## Prompt
Go through the data and tally the lines that hold the string "Gelu". Reply with the total alone.

## Dataset excerpts
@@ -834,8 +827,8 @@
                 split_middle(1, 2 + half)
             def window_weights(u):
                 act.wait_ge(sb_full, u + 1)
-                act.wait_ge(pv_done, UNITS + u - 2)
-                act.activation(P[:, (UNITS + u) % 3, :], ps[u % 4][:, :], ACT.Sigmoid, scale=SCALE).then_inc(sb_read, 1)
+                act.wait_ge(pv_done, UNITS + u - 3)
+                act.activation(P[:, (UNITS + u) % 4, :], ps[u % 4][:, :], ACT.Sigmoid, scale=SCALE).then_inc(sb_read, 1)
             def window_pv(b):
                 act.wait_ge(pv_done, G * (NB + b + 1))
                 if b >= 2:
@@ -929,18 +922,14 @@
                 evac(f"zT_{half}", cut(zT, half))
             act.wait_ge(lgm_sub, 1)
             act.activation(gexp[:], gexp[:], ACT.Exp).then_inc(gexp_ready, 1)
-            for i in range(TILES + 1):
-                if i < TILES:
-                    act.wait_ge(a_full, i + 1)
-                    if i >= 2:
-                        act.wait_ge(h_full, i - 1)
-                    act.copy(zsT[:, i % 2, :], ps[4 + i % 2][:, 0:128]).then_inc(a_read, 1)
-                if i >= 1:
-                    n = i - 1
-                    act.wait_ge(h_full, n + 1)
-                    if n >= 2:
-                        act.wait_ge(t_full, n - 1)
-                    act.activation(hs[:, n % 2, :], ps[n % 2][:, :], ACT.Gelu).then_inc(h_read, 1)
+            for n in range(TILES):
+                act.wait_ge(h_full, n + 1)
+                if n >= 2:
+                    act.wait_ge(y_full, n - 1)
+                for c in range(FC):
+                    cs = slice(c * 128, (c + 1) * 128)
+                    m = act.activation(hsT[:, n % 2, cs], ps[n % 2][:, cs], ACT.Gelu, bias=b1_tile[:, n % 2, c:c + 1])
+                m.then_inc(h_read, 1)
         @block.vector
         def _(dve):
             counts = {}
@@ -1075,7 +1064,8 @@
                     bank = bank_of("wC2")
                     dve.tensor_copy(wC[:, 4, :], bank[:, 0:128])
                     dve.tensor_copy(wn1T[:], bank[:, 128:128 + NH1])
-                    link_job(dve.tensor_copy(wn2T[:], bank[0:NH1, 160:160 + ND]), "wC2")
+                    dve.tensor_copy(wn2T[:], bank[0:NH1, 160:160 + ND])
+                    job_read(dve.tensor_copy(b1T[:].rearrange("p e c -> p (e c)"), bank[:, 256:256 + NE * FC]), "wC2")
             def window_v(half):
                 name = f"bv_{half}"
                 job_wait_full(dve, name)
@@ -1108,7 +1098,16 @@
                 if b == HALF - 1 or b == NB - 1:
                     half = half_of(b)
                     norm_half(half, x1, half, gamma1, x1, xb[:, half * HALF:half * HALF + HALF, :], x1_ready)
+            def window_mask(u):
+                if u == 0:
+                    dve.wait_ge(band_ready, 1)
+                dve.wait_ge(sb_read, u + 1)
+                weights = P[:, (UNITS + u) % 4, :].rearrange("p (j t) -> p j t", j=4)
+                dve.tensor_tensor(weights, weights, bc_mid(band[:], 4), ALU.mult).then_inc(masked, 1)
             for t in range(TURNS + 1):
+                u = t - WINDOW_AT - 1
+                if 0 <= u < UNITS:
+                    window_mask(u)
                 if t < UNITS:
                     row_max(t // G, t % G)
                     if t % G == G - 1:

## Response
2